THE PROBLEM: If a line in the listing below has the string "False", copy it out.

WORKING DATA below:

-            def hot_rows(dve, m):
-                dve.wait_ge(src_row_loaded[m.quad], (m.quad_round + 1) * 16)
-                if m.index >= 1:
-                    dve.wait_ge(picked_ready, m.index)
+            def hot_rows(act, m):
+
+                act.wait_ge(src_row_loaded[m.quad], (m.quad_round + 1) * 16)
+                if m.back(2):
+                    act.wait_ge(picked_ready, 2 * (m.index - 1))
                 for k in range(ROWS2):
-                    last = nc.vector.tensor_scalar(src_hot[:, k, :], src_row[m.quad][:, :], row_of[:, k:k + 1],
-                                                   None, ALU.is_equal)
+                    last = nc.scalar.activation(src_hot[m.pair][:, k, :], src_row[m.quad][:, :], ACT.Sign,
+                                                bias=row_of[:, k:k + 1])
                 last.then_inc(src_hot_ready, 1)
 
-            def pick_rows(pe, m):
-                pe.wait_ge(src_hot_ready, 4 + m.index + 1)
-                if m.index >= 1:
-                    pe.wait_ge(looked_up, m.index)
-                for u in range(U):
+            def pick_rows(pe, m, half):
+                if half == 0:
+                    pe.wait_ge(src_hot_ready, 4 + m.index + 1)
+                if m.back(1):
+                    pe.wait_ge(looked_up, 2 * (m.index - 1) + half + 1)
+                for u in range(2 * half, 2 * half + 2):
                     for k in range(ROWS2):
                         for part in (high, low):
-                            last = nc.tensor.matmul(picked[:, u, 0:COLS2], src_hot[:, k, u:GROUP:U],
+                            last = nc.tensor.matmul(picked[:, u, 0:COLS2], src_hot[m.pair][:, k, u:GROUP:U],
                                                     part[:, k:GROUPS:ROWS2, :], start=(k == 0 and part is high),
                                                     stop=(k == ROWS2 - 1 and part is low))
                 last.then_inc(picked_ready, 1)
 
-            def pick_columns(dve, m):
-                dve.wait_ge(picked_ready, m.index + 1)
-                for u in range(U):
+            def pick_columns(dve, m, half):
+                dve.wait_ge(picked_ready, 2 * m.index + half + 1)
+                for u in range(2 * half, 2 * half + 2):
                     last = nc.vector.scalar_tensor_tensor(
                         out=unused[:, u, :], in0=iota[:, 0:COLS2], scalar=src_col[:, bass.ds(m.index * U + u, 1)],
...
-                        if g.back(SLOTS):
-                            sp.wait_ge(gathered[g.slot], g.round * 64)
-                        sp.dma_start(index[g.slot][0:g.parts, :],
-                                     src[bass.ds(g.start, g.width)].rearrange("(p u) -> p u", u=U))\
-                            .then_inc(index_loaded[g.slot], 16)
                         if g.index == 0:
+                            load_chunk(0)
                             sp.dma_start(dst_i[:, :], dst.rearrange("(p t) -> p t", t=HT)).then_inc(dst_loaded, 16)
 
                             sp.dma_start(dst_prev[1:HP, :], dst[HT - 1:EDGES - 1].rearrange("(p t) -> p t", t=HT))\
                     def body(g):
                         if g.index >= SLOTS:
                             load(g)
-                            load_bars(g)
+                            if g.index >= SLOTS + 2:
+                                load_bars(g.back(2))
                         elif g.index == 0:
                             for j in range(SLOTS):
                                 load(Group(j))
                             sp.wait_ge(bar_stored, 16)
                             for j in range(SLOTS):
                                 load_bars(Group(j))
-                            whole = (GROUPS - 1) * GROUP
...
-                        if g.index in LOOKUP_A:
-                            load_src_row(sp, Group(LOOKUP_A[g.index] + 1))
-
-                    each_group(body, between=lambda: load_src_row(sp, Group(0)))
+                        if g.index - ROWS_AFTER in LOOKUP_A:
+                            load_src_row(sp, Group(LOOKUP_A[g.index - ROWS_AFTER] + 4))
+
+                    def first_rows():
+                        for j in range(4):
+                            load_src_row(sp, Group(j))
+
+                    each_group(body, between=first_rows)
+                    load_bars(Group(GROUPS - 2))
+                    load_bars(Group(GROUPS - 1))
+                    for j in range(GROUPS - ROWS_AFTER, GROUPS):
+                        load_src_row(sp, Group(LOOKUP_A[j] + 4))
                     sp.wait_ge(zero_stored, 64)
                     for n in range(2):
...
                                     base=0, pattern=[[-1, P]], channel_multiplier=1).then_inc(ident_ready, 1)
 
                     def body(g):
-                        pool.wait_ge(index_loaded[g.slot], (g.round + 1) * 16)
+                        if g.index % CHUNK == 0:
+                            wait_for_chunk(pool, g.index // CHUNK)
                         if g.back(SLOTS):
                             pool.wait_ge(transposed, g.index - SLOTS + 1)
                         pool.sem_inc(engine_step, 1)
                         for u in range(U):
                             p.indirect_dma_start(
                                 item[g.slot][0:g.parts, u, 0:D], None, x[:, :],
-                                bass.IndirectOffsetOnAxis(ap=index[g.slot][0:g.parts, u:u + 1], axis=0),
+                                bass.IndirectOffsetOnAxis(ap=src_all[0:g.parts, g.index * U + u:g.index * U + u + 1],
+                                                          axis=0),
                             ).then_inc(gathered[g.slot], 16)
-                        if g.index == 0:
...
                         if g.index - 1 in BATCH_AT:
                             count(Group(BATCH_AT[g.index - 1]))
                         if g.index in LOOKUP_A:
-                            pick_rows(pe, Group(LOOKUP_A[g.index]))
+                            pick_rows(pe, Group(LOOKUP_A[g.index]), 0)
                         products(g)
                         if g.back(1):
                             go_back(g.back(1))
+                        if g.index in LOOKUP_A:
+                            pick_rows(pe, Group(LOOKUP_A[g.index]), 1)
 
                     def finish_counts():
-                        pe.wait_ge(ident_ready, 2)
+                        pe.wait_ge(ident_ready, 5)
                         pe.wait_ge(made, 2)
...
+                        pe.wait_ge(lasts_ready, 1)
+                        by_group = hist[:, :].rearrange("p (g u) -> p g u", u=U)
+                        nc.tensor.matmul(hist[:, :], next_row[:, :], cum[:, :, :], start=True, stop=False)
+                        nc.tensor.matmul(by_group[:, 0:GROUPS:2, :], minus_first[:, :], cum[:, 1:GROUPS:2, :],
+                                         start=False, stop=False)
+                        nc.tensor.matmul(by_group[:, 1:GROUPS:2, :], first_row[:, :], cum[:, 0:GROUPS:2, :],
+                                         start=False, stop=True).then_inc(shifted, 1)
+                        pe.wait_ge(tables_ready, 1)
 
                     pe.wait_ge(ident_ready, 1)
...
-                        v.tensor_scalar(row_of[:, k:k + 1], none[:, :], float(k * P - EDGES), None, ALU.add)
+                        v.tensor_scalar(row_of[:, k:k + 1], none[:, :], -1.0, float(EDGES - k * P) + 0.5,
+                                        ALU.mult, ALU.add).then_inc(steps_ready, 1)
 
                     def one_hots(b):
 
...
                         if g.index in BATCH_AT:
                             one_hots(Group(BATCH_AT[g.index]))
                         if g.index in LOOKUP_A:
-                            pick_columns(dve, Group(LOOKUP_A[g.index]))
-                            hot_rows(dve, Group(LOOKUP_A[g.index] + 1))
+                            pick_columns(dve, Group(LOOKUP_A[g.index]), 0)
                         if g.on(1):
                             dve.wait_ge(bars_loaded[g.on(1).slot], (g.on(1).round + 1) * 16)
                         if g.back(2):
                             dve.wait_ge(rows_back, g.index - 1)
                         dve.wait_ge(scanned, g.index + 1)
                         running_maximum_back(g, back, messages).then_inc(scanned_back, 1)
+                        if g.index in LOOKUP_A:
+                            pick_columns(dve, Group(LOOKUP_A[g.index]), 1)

End of WORKING DATA.

WRITTEN RESPONSE:
+                        nc.tensor.matmul(hist[:, :], next_row[:, :], cum[:, :, :], start=True, stop=False)
+                                         start=False, stop=False)
+                                         start=False, stop=True).then_inc(shifted, 1)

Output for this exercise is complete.